[[ Input for this task, beginning ]]
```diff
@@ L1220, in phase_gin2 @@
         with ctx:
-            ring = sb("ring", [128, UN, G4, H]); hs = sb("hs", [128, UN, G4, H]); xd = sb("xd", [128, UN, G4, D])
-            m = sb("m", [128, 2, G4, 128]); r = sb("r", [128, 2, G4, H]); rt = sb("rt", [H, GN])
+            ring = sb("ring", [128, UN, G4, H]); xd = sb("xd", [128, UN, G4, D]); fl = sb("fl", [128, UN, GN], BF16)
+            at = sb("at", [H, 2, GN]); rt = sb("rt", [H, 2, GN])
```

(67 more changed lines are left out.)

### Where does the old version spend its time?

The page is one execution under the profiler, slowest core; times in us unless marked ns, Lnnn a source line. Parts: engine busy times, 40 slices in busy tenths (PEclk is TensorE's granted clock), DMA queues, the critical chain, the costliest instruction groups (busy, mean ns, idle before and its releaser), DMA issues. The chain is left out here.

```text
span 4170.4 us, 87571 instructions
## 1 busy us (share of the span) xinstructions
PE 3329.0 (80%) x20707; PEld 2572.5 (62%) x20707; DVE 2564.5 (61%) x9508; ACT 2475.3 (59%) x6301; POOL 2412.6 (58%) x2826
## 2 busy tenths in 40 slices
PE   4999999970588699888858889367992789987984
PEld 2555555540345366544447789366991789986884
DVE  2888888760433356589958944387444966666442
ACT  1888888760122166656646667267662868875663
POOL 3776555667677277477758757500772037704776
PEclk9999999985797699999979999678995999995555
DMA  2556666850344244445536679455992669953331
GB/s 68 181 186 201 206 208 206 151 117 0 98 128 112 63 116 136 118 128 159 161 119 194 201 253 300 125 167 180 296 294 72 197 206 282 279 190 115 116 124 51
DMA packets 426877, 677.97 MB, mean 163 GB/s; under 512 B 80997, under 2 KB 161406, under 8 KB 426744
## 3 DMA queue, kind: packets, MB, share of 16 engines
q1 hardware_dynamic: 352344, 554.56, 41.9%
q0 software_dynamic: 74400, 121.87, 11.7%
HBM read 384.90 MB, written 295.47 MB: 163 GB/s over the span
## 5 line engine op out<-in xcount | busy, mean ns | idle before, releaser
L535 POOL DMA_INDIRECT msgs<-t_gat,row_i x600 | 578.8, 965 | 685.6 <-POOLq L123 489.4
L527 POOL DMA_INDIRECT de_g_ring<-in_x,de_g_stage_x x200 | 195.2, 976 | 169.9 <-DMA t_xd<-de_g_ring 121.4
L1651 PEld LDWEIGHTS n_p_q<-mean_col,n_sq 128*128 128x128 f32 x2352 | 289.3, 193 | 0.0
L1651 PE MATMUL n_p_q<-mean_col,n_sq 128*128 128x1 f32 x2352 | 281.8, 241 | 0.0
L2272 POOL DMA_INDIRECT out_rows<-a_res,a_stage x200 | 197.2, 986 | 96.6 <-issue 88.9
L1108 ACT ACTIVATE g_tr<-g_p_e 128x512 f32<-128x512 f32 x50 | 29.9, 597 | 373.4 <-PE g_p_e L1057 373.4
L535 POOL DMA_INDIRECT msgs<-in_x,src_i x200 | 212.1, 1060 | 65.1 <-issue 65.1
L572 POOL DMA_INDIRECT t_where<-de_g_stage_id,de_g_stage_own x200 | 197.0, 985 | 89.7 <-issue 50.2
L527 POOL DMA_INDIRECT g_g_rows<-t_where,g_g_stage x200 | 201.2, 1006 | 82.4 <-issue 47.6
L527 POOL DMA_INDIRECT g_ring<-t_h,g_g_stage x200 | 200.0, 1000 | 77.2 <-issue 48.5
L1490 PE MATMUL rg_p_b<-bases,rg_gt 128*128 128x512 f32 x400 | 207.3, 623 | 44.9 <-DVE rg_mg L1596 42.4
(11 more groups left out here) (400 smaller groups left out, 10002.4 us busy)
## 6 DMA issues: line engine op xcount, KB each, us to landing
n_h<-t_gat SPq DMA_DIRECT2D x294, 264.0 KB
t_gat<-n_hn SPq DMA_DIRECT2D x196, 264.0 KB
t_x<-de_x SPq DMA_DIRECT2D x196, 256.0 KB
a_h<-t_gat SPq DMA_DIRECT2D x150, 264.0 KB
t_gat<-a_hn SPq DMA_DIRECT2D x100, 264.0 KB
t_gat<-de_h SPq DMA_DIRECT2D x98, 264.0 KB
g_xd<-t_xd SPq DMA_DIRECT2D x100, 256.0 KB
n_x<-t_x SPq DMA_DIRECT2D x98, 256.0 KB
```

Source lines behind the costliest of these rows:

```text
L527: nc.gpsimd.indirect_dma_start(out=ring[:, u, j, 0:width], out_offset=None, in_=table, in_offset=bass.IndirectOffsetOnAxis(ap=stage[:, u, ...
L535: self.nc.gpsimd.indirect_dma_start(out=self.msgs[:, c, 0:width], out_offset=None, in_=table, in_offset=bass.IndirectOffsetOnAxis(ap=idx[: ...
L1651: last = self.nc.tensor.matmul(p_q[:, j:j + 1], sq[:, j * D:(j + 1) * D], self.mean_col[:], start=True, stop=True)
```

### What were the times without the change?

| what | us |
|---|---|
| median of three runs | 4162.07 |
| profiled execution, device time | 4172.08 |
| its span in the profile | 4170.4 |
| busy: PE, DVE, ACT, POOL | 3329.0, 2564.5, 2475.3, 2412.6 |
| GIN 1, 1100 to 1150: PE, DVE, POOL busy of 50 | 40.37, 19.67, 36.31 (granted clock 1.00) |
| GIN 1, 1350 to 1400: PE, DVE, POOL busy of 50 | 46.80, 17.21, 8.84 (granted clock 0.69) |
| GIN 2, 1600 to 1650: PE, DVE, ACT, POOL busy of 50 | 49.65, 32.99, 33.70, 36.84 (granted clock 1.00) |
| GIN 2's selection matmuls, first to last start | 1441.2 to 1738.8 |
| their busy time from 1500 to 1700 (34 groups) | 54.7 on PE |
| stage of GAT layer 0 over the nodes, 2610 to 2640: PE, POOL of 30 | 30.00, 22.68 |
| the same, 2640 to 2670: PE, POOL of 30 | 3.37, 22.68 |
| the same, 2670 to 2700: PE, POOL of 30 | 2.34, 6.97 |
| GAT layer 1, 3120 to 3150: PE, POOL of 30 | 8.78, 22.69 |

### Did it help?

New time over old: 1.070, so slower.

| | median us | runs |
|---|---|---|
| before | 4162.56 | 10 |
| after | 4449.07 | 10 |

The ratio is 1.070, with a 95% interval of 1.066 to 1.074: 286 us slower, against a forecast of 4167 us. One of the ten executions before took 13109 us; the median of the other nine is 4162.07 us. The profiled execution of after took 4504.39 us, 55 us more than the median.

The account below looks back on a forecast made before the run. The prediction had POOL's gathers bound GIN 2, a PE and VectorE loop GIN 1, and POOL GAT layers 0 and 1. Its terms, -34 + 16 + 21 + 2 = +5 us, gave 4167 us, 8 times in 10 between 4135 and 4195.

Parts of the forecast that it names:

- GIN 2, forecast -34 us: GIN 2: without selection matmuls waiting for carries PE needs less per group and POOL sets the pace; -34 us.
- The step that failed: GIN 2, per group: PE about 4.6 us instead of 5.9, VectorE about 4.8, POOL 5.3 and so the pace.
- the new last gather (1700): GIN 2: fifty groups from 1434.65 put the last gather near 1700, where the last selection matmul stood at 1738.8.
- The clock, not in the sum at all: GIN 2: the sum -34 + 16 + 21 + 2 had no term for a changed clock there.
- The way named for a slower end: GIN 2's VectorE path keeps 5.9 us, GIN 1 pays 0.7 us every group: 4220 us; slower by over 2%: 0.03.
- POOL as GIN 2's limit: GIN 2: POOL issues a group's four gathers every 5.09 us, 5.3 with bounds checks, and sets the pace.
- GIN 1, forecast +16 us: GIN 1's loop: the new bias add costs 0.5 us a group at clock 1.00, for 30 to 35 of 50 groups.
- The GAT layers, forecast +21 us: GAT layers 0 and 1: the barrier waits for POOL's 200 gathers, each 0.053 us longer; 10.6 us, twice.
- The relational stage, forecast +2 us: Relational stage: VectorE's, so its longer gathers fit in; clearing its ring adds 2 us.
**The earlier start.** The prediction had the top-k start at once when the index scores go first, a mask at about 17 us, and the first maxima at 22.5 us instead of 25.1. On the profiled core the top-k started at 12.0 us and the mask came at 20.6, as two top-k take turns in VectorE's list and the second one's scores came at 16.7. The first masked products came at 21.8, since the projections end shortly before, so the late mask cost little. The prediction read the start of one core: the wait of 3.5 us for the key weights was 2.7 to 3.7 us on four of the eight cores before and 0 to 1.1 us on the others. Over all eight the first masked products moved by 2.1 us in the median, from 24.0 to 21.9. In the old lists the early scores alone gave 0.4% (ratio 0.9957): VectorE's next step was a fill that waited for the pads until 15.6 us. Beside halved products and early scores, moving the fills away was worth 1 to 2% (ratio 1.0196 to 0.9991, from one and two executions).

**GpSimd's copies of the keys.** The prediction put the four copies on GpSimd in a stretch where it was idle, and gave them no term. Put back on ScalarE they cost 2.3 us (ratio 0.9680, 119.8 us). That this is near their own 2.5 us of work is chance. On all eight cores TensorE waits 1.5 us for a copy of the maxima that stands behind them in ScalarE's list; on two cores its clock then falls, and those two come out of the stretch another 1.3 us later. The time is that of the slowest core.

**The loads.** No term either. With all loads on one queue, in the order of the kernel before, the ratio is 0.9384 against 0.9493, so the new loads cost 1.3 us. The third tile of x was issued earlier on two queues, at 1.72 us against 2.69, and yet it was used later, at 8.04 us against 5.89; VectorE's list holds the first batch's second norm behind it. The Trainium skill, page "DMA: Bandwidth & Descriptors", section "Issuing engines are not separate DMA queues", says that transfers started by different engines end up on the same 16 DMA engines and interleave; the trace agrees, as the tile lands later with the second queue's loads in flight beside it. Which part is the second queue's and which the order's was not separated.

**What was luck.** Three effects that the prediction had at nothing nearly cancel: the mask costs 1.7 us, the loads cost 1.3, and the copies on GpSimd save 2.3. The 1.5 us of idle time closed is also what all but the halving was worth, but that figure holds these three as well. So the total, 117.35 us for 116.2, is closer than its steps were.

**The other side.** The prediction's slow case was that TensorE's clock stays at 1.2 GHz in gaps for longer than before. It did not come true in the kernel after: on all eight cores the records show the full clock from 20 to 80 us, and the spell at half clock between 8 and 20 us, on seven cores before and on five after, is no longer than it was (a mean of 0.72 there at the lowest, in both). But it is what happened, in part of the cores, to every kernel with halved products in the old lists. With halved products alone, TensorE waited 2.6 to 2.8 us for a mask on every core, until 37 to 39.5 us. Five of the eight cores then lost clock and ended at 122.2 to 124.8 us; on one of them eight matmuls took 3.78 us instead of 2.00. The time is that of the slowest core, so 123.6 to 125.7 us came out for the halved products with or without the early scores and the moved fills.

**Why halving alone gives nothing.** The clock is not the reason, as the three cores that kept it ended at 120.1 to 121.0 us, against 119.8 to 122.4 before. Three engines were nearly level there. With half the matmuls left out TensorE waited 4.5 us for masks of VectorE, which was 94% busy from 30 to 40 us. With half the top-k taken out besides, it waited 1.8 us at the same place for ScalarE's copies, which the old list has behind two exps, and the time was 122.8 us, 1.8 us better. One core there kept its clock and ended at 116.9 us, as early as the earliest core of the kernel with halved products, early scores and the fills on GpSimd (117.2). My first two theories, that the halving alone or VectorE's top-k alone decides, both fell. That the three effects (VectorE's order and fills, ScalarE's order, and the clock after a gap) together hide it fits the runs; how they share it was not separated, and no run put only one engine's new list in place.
[[ Input for this task, end ]]
### What the exercise asks:
Report every line above that has the string "sets" in it.

### Response area:
- GIN 2, forecast -34 us: GIN 2: without selection matmuls waiting for carries PE needs less per group and POOL sets the pace; -34 us.
- POOL as GIN 2's limit: GIN 2: POOL issues a group's four gathers every 5.09 us, 5.3 with bounds checks, and sets the pace.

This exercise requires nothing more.